Il est toutefois exact que des acteurs mondiaux comme Google et Facebook s’adjugent quelque 70 à 80 % des investissements numériques. Sur ce plan, beaucoup de choses changeront encore dans les années à venir. Si Amazon se concentre sur le retail physique et qu’Apple se lance dans la reconnaissance vocale… quelle sera la prochaine démarche ?

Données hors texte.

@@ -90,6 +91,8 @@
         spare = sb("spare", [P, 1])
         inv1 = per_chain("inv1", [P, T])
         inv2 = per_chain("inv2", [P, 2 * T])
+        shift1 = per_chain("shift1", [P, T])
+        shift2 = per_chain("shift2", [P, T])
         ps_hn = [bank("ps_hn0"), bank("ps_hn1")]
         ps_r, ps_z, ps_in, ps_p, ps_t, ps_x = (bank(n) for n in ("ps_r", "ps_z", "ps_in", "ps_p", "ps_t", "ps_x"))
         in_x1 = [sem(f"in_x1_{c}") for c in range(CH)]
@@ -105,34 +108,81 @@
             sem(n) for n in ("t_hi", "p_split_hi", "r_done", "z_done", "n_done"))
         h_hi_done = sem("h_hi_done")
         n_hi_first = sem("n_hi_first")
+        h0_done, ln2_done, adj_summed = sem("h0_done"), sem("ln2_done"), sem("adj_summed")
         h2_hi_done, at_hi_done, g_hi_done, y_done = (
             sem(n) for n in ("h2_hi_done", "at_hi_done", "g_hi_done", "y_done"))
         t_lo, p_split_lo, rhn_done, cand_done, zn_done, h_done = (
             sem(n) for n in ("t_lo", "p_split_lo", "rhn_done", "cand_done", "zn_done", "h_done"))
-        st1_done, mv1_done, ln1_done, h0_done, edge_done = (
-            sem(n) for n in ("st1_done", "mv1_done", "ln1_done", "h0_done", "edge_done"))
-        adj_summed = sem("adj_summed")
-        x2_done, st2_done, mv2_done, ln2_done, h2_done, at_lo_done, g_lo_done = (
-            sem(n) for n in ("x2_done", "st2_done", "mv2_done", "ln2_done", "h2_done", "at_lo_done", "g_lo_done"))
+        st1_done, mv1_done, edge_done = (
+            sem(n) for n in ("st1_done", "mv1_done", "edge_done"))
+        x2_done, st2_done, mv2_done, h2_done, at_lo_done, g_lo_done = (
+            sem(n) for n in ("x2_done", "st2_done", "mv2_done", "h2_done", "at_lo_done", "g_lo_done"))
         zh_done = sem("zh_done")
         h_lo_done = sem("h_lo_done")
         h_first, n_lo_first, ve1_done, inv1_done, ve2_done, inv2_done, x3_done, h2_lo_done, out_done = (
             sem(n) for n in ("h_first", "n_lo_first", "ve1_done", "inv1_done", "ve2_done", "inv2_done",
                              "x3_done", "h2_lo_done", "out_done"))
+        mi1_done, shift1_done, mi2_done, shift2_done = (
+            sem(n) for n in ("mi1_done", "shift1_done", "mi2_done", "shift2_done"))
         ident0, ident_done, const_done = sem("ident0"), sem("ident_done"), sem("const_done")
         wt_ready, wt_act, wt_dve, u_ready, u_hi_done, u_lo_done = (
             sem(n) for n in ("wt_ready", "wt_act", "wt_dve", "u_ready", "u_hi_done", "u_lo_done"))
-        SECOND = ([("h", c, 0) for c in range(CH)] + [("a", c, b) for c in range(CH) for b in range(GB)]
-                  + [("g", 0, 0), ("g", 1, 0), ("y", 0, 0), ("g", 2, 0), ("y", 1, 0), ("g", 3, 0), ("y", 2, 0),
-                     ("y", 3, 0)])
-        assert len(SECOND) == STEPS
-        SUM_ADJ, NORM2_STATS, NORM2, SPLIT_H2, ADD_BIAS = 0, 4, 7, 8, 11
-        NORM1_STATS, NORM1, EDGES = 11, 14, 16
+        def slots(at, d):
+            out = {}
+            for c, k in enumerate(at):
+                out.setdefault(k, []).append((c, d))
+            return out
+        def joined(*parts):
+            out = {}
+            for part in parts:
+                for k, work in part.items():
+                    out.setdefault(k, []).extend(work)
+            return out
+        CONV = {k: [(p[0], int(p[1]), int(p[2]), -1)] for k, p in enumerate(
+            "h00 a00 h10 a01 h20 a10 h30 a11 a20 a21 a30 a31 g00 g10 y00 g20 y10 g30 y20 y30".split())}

Pour prouver que nous ne pouvons pas opposer médias traditionnels et nouveaux médias, je tiens d’ailleurs à relever que les parties  » traditionnelles  » aussi s’affairent côté investissements. Il suffit d’évoquer la convergence de Medialaan et de Persgroep, ou la plateforme programmatique mise sur pied par les éditeurs.

Quelle force les médias  » classiques  » possèdent-ils encore ?

Leur pertinence est on ne peut plus claire. Ils font partie de notre écosystème national et veillent chaque jour à ce que le Belge soit fourni en information et divertissements.

Il y a toutefois deux choses auxquelles nos groupes média doivent faire attention. Primo, ils doivent se poser la question de savoir qui choisir pour leurs investissements technologiques. Est-ce une bonne idée d’opter pour une technologie appartenant à un concurrent comme Google ? Secundo, il y a la question de savoir comment ils continueront à extraire des revenus de leur contenu. C’est crucial. Ils se doivent en effet d’investir dans un journalisme de qualité. L’élection de Trump a démontré à quel point leur rôle au sein de la démocratie est essentiel. Par ailleurs, ils doivent également investir dans des contenus locaux. Quand je vois que Netflix s’associe à Gérard Depardieu pour produire du contenu français, je me dis qu’il y a danger.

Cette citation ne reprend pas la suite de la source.